Current mood: phlegm-y
jesus christ. i spent an hour last night constructing an intelligent update to this space, filled with literary genius and subtlety of tone and, yes, enough drunken angst to choke a good-sized horse. not that i would want to choke any sized horse. i'm a pacifist, and a vegetarian to boot.

but, anyway, i hit post, the button that would send my words into the aether of this interweb, and it did, alright; so far into the aether that they will never to be seen again.

dammit.

but it was all about how all the letters i've been meaning to write have been writing themselves in my head, while my body runs around doing everything else and i can't seem to get enough time to myself. it's a little frustrating. and it was all about tough new england women, and perceptions of regional loyalty, and how i miss san francisco. particularly, how i miss the queers and the perverts and the nellies. but, at the same time, it is good and important to be here. if only i can find some time to sit down and write letters.

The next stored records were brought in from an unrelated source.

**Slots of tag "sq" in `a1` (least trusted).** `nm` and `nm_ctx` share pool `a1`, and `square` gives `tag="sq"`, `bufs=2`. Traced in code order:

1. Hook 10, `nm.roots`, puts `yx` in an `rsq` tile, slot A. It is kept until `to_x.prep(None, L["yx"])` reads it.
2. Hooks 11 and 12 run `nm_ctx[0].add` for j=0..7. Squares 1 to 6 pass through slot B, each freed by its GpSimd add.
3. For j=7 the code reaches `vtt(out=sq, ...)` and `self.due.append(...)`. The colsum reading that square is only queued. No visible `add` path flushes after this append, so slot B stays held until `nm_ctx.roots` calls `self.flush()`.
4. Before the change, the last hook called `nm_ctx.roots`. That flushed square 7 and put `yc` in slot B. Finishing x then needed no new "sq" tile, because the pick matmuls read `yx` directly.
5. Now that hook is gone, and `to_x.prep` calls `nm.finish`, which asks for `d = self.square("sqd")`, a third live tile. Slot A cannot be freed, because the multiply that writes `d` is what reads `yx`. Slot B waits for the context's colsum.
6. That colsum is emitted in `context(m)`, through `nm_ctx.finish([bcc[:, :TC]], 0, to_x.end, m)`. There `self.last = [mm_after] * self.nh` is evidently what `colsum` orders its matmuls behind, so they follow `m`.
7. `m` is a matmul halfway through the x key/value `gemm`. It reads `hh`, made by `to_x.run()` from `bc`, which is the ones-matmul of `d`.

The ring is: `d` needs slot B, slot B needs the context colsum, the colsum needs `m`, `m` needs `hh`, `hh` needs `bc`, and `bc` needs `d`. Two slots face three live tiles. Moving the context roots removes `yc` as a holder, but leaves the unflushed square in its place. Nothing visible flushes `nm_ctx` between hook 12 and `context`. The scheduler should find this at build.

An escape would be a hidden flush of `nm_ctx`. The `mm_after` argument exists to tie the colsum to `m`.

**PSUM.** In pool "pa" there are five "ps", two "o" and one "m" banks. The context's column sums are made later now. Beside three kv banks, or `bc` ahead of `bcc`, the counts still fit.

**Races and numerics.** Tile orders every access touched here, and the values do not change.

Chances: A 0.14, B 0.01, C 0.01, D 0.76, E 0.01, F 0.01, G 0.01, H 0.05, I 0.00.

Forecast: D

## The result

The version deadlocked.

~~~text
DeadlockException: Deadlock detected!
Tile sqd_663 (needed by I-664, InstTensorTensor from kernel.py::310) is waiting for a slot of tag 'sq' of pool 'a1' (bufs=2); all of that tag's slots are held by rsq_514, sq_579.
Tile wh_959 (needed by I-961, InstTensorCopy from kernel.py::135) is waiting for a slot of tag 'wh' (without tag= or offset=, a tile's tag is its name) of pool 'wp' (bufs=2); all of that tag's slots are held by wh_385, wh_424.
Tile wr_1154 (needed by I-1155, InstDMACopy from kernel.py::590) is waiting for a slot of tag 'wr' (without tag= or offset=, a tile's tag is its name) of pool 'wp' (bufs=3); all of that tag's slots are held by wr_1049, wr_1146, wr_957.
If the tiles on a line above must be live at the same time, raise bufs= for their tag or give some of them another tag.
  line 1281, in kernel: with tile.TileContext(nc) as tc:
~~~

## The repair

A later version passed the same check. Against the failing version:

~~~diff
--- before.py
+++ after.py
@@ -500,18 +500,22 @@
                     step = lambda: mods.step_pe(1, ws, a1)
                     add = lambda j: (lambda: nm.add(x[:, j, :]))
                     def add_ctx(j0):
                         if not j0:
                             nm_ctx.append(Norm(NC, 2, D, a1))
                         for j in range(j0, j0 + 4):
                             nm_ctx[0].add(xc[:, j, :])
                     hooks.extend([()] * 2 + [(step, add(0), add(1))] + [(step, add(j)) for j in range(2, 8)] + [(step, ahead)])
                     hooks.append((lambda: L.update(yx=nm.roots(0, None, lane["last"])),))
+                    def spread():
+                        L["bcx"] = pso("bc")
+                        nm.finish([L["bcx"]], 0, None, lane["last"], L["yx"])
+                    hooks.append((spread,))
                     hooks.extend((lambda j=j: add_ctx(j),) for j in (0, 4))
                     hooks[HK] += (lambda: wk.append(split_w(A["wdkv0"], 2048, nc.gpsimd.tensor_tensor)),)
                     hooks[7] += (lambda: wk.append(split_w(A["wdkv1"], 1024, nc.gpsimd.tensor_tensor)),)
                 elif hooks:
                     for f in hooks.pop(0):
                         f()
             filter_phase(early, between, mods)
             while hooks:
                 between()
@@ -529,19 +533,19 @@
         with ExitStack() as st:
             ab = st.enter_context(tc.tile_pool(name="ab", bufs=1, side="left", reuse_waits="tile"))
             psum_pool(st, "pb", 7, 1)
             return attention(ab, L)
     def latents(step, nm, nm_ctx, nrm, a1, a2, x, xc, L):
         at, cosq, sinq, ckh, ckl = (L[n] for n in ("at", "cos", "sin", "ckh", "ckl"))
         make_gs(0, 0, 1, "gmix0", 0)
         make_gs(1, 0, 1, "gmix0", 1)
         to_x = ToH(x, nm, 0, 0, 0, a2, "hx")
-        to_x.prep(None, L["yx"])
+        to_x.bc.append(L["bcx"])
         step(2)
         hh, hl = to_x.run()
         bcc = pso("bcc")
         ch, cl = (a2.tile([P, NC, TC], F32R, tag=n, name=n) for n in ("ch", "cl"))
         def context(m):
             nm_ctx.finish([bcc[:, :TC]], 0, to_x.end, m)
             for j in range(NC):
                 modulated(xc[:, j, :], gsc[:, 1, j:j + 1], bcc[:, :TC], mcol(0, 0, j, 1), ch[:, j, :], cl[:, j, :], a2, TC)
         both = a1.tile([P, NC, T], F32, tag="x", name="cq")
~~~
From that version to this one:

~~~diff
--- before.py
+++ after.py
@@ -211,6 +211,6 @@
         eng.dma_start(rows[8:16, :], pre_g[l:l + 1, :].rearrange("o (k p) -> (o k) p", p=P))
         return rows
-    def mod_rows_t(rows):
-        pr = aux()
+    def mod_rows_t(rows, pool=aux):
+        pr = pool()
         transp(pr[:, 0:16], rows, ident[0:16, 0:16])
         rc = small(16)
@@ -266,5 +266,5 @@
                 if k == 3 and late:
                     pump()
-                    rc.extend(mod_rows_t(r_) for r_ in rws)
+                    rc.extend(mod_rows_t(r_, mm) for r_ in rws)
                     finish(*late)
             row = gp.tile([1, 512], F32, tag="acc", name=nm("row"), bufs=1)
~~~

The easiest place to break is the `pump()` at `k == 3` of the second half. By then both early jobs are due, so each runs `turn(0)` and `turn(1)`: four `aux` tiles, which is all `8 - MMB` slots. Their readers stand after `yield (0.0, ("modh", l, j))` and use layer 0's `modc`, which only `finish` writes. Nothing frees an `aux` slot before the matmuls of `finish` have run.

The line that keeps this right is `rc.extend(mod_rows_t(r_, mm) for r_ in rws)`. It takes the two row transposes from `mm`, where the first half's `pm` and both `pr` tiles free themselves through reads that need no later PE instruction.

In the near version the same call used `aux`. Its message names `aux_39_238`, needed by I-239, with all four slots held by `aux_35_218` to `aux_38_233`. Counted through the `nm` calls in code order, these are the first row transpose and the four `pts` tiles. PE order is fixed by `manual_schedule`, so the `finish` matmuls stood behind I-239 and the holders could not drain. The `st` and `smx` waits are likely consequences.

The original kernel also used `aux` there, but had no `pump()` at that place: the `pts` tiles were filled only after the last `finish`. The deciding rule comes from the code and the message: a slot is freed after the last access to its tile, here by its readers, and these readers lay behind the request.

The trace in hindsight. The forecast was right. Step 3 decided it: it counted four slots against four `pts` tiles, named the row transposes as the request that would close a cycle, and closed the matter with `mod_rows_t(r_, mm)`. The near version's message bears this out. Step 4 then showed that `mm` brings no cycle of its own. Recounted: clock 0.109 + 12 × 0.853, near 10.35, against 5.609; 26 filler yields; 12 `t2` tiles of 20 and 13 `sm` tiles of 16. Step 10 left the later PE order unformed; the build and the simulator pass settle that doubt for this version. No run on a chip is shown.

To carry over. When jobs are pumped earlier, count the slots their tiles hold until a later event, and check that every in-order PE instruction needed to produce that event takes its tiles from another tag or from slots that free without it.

cosmo found an old typewriter up in the house in blandford, the house where i spent the first five or so years of my life, on and off. we can't tell who it used to belong to, my uncle charlie, or my great uncle tony, or any number of other relatives who have recently passed on or moved away. cosmo fixed it and oiled it and bought me a ribbon. he's a good egg. so, i have this beautiful old typewriter at my disposal while i am here. typewriters don't erase your words while you're still composing them. they don't hurt your eyes, or annoy you with their incessant hum. so, what the hell am i still doing here, online?